Rice Salad
Healthy brown rice salad with broccolini, currants, almonds, and a citrus-ginger dressing.
| Prep Time | Cook Time | Total Time | Servings |
|---|---|---|---|
| 15 mins | 40 mins | 55 mins | 4-6 servings |
Ingredients
Salad
- 1.5 cups (300g) brown rice (yields approximately 630g cooked)
- 1 bunch broccolini
- ¾ cup (120g) currants
- 4 spring onions, sliced
- ½ cup (60g) slivered almonds, toasted
- 80g goats cheese or feta cheese, crumbled
Dressing
- 3 tbsp olive oil
- ¼ cup (60ml) fresh orange juice
- 1 tsp orange zest
- 1 tbsp apple cider vinegar
- 2cm piece fresh ginger, finely grated
- 1 tbsp honey
- Salt and pepper to taste
Method
- Cook the brown rice according to package instructions. Once cooked, set aside to cool.

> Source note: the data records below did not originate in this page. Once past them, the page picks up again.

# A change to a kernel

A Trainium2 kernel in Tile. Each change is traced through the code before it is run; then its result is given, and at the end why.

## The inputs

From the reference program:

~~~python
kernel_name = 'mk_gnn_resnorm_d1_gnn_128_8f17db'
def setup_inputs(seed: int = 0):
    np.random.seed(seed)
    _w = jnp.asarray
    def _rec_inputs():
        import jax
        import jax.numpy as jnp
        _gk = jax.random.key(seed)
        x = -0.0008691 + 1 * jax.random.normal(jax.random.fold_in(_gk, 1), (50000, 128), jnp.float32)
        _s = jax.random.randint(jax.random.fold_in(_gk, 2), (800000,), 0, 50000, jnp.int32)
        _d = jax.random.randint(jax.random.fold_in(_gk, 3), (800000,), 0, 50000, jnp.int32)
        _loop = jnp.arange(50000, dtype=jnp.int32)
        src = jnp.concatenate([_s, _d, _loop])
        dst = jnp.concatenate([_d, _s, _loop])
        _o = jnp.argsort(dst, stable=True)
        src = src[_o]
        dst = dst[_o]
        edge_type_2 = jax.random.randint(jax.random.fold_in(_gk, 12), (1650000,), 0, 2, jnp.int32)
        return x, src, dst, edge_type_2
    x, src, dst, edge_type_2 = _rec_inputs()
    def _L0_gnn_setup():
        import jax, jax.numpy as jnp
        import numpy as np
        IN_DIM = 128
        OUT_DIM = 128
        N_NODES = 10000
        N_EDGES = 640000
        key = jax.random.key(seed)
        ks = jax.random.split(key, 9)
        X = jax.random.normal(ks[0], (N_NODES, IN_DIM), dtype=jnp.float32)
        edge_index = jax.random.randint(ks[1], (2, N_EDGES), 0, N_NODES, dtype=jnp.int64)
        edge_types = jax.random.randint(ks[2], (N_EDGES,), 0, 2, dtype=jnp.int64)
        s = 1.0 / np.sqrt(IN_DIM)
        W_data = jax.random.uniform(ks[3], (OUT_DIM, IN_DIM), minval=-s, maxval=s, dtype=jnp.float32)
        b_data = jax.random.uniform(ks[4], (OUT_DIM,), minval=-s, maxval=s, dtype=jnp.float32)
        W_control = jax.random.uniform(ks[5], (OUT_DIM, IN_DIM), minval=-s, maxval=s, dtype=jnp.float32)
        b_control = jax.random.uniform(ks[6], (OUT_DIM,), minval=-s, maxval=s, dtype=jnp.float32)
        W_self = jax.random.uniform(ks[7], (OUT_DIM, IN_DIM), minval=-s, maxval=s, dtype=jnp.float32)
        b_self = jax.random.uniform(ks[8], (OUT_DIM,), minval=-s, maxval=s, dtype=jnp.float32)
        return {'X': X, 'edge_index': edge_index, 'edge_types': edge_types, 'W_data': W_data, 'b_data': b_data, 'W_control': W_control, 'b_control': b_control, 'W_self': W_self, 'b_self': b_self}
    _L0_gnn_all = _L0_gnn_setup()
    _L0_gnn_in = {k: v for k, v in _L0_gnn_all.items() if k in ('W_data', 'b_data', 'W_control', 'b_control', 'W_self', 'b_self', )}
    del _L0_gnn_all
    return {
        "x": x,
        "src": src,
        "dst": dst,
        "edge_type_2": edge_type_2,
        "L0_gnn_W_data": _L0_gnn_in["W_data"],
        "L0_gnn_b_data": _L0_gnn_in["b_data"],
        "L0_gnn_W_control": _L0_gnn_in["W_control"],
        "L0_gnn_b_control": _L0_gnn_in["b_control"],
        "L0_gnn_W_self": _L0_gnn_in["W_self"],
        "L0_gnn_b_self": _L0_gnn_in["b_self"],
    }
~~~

- Toast the slivered almonds in a dry pan over medium heat for 3-4 minutes until golden and fragrant. Set aside.
- Bring a large pot of water to a boil. Blanch the broccolini for 2-3 minutes until just tender but still bright green.
- Drain the broccolini and immediately plunge into ice water to stop the cooking process and preserve the colour. Drain again and roughly chop.
- Make the dressing: In a small bowl, whisk together the olive oil, orange juice and zest, apple cider vinegar, grated ginger, and honey. Season with salt and pepper.
- In a large salad bowl, combine the cooled brown rice, chopped broccolini, currants, sliced spring onions, and toasted almonds.
- Pour the dressing over the salad and gently toss until all ingredients are well coated.
- Crumble the goats cheese or feta over the top.
- Season well with salt and pepper to taste.
Nutrition (per serving, approximate)
| Serves 4 | Serves 6 | |
|---|---|---|
| Calories | ~605 kcal | ~405 kcal |
| Protein | ~13g | ~9g |
Notes
This salad can be served warm or cold. It’s excellent for meal prep and keeps well in the fridge for up to 3 days. The combination of sweet currants, crunchy almonds, and tangy citrus dressing makes this a well-balanced dish. Can be served as a side or light main.